WORK ORDER:
Read the data line by line and say how many lines contain the string "LDWEIGHTS", giving the number alone.
--- THE DATA Enclosed Below ---
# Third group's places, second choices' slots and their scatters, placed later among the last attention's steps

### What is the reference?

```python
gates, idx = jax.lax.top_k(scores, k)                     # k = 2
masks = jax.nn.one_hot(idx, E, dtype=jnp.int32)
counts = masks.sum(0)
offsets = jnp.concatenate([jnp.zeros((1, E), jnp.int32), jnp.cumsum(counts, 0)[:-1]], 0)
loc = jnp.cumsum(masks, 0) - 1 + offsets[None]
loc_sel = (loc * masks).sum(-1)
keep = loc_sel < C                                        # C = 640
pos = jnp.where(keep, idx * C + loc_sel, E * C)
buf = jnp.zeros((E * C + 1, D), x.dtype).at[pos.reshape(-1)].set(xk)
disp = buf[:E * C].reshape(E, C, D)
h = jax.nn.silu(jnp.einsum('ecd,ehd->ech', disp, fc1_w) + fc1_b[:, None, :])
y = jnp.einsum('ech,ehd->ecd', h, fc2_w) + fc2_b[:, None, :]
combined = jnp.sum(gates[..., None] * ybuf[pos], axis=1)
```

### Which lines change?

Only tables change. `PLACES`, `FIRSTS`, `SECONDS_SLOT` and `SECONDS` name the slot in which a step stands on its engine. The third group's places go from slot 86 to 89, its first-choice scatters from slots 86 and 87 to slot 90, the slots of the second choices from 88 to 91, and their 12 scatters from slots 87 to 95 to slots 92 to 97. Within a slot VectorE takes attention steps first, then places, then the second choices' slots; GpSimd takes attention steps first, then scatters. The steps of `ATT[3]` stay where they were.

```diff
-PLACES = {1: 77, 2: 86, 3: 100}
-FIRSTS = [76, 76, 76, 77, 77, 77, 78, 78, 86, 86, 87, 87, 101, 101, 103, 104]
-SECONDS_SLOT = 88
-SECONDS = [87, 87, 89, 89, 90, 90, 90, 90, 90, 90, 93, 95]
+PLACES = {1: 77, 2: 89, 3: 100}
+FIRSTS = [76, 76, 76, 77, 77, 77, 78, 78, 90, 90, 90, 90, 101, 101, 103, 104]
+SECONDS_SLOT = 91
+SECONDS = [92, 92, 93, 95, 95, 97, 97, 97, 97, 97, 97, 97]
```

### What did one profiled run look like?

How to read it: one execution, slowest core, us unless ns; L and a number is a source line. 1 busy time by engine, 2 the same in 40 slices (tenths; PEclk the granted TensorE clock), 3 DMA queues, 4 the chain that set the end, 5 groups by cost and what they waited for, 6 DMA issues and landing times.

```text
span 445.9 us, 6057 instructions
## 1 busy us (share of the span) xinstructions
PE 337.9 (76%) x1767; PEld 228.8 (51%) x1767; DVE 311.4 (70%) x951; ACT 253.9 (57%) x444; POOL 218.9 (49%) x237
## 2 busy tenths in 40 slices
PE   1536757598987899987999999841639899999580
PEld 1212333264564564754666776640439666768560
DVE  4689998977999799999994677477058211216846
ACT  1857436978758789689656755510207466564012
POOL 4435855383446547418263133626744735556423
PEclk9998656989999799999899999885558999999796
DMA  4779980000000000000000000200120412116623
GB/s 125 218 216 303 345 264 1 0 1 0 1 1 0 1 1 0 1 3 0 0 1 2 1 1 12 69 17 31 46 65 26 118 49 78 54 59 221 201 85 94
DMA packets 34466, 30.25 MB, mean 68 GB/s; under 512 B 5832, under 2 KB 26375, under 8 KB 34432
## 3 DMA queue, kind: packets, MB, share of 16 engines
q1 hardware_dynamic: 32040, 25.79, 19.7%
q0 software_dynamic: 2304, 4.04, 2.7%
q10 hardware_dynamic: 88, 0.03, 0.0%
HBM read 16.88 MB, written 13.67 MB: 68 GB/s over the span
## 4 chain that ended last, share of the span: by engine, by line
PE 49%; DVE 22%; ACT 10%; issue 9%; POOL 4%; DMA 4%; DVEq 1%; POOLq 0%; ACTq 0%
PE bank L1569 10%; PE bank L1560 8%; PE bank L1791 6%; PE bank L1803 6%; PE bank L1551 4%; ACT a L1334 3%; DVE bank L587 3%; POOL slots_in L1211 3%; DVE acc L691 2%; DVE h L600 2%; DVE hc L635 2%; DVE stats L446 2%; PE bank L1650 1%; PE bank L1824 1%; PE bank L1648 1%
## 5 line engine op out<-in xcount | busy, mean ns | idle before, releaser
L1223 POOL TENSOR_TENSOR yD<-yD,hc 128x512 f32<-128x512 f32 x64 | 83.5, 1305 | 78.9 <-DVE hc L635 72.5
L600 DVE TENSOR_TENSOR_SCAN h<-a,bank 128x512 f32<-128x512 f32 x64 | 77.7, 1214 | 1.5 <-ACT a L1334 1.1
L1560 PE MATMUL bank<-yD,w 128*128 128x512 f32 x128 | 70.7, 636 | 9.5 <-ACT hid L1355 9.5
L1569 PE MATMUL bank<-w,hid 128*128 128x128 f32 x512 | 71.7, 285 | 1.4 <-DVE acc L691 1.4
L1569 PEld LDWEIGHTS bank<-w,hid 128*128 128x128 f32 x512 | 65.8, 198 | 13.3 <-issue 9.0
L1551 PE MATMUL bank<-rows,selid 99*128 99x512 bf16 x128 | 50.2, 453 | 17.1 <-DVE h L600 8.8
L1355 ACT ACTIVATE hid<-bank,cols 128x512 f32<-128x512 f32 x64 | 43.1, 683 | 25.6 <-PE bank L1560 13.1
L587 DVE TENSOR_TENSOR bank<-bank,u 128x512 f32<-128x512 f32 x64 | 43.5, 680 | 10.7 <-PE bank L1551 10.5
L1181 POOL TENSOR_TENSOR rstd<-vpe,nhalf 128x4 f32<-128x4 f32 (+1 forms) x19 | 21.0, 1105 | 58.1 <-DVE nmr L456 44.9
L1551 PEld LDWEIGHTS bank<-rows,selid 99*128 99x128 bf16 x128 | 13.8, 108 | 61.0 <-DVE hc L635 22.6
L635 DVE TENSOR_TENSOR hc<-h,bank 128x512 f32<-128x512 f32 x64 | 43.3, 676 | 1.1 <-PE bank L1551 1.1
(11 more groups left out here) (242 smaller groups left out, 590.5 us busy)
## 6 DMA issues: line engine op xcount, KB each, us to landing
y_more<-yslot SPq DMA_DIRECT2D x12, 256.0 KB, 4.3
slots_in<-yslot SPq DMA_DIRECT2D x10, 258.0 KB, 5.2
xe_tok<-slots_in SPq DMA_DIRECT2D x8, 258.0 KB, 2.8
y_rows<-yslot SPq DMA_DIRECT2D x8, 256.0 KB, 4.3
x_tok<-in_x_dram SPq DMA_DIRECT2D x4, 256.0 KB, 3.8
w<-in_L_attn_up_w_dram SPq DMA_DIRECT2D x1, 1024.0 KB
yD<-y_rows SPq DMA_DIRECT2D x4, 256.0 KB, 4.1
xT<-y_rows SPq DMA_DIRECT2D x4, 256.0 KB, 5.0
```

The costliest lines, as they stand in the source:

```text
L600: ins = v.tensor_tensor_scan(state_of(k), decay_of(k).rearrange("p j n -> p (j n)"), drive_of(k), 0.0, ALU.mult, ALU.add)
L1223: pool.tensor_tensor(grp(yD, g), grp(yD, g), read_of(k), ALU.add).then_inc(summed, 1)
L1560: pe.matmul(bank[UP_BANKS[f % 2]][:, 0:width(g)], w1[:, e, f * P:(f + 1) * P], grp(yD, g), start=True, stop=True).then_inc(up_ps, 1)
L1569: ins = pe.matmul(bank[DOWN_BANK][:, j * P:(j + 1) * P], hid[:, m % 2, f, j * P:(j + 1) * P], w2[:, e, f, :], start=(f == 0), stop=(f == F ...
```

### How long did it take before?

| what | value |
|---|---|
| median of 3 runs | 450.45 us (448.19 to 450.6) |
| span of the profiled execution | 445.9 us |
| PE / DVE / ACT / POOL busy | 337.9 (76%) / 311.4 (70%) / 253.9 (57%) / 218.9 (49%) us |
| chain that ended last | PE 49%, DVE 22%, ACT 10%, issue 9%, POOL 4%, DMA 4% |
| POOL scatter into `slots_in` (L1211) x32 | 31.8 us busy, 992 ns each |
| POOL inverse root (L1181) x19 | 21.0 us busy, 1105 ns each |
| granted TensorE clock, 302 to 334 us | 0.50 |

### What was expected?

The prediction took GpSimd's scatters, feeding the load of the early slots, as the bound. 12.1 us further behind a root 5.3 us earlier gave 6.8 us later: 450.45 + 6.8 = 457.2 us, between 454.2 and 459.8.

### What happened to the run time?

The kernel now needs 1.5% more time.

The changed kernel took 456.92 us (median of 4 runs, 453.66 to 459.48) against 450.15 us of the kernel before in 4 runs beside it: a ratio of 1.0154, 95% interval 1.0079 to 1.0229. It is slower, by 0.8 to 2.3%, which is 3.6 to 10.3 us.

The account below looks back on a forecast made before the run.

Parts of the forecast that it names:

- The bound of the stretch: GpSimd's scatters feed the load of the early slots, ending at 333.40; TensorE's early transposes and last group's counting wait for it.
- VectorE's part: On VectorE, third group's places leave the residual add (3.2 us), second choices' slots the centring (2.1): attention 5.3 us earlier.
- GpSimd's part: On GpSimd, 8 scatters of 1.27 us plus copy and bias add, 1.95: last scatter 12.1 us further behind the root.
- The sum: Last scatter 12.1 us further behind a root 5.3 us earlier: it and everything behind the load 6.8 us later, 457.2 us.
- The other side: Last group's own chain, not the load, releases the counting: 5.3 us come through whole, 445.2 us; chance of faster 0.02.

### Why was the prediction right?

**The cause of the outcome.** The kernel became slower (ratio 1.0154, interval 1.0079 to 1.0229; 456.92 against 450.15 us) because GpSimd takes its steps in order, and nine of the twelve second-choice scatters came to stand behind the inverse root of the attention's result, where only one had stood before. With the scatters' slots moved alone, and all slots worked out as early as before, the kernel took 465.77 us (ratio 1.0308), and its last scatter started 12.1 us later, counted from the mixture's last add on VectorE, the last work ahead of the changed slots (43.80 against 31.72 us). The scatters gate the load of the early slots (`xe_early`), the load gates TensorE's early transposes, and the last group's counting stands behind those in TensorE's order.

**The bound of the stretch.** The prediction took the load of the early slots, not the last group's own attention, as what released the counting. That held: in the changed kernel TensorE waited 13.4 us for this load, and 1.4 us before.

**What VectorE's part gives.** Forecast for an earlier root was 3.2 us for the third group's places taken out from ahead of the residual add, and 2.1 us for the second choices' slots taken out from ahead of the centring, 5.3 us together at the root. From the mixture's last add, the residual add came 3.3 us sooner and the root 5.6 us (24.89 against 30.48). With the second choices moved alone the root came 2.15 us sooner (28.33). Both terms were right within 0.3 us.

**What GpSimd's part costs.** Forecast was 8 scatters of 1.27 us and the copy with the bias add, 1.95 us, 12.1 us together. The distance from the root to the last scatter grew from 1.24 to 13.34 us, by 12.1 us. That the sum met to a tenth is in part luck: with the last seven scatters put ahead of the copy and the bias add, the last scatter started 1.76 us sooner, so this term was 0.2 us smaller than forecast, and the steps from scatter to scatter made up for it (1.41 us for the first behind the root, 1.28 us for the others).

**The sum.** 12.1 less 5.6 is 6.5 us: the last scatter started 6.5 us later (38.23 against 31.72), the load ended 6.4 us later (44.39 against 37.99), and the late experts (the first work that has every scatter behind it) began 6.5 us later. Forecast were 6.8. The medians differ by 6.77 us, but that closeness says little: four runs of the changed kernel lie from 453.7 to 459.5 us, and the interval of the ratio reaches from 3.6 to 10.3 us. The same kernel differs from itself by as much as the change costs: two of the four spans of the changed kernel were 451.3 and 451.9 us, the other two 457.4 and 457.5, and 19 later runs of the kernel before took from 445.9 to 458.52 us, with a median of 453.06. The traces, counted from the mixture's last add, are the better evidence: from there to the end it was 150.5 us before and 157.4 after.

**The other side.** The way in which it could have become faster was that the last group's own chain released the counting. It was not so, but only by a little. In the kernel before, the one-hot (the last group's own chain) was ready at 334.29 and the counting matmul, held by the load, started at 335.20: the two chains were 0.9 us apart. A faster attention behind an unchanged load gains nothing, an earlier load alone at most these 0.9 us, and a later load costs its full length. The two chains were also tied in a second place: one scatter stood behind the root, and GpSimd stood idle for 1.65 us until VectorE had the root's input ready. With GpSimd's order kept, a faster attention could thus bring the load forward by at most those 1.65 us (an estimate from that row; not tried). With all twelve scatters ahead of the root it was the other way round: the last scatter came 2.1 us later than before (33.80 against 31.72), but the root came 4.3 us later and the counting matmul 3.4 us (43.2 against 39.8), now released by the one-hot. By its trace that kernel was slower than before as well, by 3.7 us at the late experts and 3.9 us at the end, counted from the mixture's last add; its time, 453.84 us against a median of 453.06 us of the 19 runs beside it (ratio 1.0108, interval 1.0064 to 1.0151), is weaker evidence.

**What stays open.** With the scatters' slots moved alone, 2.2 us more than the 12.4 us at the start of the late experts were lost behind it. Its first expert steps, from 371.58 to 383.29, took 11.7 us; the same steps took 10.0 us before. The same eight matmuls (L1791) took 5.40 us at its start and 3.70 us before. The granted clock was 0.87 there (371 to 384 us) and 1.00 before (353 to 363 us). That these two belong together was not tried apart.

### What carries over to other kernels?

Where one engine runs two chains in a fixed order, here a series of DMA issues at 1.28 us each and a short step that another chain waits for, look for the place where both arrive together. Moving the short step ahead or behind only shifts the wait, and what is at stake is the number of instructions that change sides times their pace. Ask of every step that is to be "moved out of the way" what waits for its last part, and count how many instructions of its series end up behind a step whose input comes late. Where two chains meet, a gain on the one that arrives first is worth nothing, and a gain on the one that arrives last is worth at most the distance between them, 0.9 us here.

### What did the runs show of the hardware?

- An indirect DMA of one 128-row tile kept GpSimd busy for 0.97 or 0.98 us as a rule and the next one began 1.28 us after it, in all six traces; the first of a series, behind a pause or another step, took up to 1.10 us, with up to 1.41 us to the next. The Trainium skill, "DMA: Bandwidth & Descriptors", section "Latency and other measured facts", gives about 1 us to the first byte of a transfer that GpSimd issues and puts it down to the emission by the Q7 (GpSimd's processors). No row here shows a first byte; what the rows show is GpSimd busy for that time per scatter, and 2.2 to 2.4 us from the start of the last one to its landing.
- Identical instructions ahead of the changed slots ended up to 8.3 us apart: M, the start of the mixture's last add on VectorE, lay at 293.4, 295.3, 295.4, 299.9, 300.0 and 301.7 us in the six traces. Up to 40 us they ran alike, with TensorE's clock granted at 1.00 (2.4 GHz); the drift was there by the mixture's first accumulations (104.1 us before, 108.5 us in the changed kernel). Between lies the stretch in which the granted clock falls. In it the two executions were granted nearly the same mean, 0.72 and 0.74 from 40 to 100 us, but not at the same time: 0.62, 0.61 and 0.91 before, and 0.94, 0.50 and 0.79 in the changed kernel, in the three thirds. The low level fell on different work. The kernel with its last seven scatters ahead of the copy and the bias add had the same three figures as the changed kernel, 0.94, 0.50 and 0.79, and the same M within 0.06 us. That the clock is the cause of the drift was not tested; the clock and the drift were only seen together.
--- End of Enclosed THE DATA ---
FINISHED EXERCISE:
2